YOUR SOLIN GENERATED RECIPE
Grilled Chicken Breast with Quinoa and Roasted Broccoli
Lemon-garlic marinated chicken breast grilled to perfection, served alongside fluffy quinoa and tender roasted broccoli with a smoky char.
INGREDIENTS
5.5 oz Chicken Breast, boneless and skinless
1/2 cup cooked Quinoa
1.5 cups Broccoli florets
1 tbsp Extra Virgin Olive Oil
1 tbsp fresh Lemon Juice
1 clove Garlic, minced
PREPARATION
Whisk the lemon juice, minced garlic, and half of the olive oil in a small bowl, then toss with the chicken breast to marinate for at least 15 minutes.

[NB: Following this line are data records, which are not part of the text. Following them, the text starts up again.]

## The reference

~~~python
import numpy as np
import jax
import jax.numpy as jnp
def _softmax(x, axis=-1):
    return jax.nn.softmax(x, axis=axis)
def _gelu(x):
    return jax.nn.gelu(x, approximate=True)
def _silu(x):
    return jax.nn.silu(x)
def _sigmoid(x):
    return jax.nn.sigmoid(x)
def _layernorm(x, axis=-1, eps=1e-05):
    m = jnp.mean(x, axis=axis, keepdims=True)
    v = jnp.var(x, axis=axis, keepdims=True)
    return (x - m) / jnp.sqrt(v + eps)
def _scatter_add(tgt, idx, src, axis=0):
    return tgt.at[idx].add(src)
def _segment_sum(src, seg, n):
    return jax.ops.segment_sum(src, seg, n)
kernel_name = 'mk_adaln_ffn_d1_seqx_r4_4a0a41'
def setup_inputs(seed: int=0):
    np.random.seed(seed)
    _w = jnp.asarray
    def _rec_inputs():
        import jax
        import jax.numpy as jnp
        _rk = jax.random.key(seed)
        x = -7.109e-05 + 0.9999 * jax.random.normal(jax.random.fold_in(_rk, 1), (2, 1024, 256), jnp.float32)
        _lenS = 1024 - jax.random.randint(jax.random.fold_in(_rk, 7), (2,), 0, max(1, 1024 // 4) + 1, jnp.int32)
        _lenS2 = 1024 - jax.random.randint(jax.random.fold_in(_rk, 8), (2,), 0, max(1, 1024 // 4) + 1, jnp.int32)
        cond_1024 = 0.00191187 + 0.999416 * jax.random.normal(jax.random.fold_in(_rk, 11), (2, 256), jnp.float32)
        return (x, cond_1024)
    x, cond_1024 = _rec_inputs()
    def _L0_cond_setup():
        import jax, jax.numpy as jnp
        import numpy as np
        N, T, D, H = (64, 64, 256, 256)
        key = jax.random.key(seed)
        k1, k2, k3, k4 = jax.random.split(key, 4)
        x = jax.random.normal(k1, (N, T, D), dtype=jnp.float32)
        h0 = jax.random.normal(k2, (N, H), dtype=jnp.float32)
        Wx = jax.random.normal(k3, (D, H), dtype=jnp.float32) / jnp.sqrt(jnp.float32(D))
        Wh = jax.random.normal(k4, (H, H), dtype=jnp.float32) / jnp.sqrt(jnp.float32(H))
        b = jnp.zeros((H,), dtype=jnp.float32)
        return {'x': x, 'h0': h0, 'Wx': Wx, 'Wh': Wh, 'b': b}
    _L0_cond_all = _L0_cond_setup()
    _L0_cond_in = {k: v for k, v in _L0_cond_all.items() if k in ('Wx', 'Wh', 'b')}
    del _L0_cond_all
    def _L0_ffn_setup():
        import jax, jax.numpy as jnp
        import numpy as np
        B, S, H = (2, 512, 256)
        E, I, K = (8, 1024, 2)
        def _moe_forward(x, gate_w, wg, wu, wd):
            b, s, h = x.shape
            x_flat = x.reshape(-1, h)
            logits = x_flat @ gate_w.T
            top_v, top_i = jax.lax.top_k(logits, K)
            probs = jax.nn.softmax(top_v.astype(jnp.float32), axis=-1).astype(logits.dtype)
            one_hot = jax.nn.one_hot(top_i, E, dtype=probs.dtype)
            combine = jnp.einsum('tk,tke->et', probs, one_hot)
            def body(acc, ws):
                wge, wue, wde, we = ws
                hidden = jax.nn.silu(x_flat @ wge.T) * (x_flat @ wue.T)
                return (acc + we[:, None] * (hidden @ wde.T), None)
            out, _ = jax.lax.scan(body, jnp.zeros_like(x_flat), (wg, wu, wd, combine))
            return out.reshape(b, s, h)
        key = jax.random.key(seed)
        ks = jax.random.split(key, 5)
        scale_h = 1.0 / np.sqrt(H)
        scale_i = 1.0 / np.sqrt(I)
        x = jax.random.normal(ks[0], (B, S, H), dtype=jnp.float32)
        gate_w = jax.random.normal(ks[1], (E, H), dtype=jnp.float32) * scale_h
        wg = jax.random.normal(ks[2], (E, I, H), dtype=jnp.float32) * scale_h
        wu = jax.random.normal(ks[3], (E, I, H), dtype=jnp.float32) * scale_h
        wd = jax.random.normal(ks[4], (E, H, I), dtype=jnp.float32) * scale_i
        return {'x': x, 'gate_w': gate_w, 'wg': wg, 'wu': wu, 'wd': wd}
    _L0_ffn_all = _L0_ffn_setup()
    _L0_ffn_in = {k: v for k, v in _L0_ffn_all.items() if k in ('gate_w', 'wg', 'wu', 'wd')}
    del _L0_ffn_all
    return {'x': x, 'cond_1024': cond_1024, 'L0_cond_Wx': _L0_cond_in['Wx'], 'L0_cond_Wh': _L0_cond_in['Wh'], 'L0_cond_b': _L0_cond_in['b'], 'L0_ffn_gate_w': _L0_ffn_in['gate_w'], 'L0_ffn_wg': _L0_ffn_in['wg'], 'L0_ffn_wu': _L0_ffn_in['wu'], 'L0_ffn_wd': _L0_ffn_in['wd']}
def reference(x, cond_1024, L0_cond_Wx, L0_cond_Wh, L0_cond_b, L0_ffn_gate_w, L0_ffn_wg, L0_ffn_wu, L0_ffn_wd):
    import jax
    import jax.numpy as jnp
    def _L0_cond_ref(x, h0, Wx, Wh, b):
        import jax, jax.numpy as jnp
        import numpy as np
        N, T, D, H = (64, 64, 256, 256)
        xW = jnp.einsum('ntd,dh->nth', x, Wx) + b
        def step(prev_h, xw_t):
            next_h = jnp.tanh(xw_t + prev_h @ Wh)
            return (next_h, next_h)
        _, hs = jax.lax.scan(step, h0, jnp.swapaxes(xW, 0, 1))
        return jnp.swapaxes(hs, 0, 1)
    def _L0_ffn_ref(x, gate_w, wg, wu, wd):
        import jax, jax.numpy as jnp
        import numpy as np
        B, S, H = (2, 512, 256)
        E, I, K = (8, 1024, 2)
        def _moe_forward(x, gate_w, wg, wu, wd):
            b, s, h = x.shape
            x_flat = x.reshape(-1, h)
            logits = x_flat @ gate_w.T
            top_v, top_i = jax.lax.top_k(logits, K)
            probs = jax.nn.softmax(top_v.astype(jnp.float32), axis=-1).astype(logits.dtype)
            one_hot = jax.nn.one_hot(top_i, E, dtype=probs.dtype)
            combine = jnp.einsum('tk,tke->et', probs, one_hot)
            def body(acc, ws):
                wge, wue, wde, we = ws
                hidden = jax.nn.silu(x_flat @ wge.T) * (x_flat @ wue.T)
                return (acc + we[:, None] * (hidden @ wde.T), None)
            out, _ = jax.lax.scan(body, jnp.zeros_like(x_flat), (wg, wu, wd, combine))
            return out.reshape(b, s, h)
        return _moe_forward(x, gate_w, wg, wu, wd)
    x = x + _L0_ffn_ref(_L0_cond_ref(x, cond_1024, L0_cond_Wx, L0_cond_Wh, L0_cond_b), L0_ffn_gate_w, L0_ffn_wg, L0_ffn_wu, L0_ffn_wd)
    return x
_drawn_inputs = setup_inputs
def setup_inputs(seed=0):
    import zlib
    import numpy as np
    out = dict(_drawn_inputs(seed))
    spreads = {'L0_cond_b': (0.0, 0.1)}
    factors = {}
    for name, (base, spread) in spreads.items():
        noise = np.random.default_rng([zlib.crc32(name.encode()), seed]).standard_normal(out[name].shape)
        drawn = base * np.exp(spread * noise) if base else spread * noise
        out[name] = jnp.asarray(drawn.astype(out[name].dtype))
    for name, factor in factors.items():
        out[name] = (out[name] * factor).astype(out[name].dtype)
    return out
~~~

Preheat your oven to 400°F and toss the broccoli florets with the remaining olive oil and a pinch of sea salt.
Spread the broccoli on a parchment-lined baking sheet and roast for 15-20 minutes until the edges are tender and slightly charred.
While the broccoli roasts, prepare the quinoa by bringing water to a boil and simmering until the grains are translucent and fluffy.
Heat a grill pan or outdoor grill over medium-high heat and cook the chicken for 6-7 minutes per side until the internal temperature reaches 165°F.
Let the chicken rest for 5 minutes before slicing and serving over the bed of quinoa with the roasted broccoli on the side.